Toughened hydrogels inspired by aquatic caddisworm silk
Abstract
Aquatic caddisworm silk is a tough adhesive fiber. Part of the toughening mechanism resides in serial, Ca2+–phosphate crosslinked nano-domains that comprise H-fibroin, the major structural protein. To mimic the toughening mechanism, a synthetic phosphate-graft-methacrylate prepolymer, as a simple H-fibroin analog, was copolymerized within a covalent elastic network of polyacrylamide. Above a critical phosphate sidechain density, hydrogels equilibrated with Ca2+ or Zn2+ ions displayed greatly increased initial stiffness, strain-rate dependent yield behavior, and required 100 times more work to fracture than hydrogels equilibrated with Mg2+ or Na+ ions.
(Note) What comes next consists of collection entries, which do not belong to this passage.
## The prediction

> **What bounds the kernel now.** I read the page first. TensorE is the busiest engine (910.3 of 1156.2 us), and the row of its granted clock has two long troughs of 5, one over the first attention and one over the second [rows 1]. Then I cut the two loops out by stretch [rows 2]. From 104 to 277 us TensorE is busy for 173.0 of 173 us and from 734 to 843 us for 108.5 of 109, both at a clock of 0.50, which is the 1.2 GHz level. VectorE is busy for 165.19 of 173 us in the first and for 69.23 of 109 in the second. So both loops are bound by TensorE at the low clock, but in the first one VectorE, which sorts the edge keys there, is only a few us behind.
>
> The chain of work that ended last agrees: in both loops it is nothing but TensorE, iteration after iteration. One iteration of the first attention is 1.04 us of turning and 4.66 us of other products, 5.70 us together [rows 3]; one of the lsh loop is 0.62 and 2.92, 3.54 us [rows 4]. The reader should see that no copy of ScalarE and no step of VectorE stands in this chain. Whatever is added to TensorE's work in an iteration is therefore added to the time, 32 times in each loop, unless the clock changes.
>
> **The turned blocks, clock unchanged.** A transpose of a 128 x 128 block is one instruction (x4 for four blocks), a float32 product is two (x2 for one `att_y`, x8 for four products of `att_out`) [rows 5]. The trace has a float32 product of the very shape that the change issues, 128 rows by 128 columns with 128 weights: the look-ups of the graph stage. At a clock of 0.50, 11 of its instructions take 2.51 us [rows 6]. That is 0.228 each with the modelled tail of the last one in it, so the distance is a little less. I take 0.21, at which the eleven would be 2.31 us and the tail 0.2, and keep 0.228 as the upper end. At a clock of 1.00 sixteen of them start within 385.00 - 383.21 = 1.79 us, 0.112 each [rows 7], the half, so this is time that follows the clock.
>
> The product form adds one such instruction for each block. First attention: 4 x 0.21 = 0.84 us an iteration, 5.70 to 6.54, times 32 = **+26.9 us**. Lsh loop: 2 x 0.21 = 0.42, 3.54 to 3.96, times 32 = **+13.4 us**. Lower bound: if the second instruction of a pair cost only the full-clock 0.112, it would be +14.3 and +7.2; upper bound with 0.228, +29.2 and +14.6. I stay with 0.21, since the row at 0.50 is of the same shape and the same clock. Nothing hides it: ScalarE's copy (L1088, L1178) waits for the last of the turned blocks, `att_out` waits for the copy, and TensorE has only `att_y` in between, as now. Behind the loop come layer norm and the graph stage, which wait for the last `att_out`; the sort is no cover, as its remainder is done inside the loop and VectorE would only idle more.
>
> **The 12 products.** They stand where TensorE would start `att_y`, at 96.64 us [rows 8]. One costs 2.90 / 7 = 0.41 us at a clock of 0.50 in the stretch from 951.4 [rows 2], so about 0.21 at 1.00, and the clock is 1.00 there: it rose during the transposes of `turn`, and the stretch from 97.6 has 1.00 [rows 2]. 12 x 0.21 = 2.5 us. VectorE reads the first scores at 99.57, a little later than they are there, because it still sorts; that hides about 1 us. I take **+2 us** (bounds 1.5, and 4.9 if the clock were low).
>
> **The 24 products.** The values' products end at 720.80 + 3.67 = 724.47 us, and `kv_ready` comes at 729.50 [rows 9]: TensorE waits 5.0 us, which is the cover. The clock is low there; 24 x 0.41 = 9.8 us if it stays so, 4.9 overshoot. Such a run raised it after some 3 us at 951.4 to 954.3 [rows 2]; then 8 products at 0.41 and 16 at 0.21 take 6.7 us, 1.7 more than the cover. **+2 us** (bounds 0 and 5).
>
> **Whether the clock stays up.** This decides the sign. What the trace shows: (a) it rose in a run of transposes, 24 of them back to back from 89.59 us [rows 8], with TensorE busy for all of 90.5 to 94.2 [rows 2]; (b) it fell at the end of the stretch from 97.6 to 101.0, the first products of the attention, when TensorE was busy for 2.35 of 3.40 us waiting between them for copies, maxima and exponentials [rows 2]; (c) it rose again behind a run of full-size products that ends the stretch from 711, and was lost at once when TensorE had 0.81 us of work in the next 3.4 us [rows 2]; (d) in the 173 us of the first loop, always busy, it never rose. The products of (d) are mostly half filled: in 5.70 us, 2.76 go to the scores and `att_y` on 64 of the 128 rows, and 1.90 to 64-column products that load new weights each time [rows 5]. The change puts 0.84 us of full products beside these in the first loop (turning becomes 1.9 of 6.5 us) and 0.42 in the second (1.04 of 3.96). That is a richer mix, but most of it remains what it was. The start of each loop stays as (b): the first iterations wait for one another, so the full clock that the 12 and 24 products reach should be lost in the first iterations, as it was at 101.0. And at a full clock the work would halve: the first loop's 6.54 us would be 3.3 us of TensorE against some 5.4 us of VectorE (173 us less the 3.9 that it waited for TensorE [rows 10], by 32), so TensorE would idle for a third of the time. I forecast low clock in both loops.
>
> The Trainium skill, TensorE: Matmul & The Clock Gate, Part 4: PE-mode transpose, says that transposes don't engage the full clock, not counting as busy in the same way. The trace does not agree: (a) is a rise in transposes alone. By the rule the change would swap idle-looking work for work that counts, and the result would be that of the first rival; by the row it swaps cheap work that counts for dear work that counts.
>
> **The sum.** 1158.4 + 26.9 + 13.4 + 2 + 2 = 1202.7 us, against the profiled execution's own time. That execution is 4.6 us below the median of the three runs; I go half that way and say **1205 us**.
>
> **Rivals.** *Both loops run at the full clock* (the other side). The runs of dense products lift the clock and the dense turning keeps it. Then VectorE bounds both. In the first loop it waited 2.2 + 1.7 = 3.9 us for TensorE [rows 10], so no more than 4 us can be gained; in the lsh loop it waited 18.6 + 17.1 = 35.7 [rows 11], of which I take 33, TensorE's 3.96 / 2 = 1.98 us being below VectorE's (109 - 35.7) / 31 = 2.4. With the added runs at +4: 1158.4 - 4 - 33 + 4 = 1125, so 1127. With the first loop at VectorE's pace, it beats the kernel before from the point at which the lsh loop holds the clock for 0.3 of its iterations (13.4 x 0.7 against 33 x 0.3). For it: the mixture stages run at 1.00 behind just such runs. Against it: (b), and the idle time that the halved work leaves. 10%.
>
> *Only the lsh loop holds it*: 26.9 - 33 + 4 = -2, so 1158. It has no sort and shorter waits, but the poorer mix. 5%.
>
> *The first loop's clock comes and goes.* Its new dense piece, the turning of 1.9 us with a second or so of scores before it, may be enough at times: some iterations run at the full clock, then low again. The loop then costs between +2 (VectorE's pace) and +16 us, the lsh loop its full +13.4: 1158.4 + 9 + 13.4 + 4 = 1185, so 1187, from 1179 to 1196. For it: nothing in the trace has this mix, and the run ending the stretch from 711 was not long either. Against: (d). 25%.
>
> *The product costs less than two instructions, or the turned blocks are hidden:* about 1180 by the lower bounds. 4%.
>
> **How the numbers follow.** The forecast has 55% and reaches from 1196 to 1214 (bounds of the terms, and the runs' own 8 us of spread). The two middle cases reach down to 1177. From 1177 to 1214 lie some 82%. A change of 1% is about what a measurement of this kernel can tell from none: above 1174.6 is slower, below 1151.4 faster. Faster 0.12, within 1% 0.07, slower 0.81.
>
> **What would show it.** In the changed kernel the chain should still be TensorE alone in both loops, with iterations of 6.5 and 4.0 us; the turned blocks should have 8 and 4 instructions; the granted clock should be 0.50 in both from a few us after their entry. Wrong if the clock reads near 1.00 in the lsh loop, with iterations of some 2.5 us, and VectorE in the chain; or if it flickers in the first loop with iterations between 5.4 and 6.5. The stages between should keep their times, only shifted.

Conceptually, the enhanced toughness is attributed to energy-dissipating, viscous unfolding of clustered phosphate–metal ion crosslinks at a critical stress. The toughness of the bioinspired hydrogels exceeds the toughness of cartilage and meniscus suggesting potential application as prosthetic biomaterials. The tough hydrogels also provide a simplified model to test hypotheses about caddisworm silk architecture, phosphate metal ion interactions, and mechanochemical toughening mechanisms.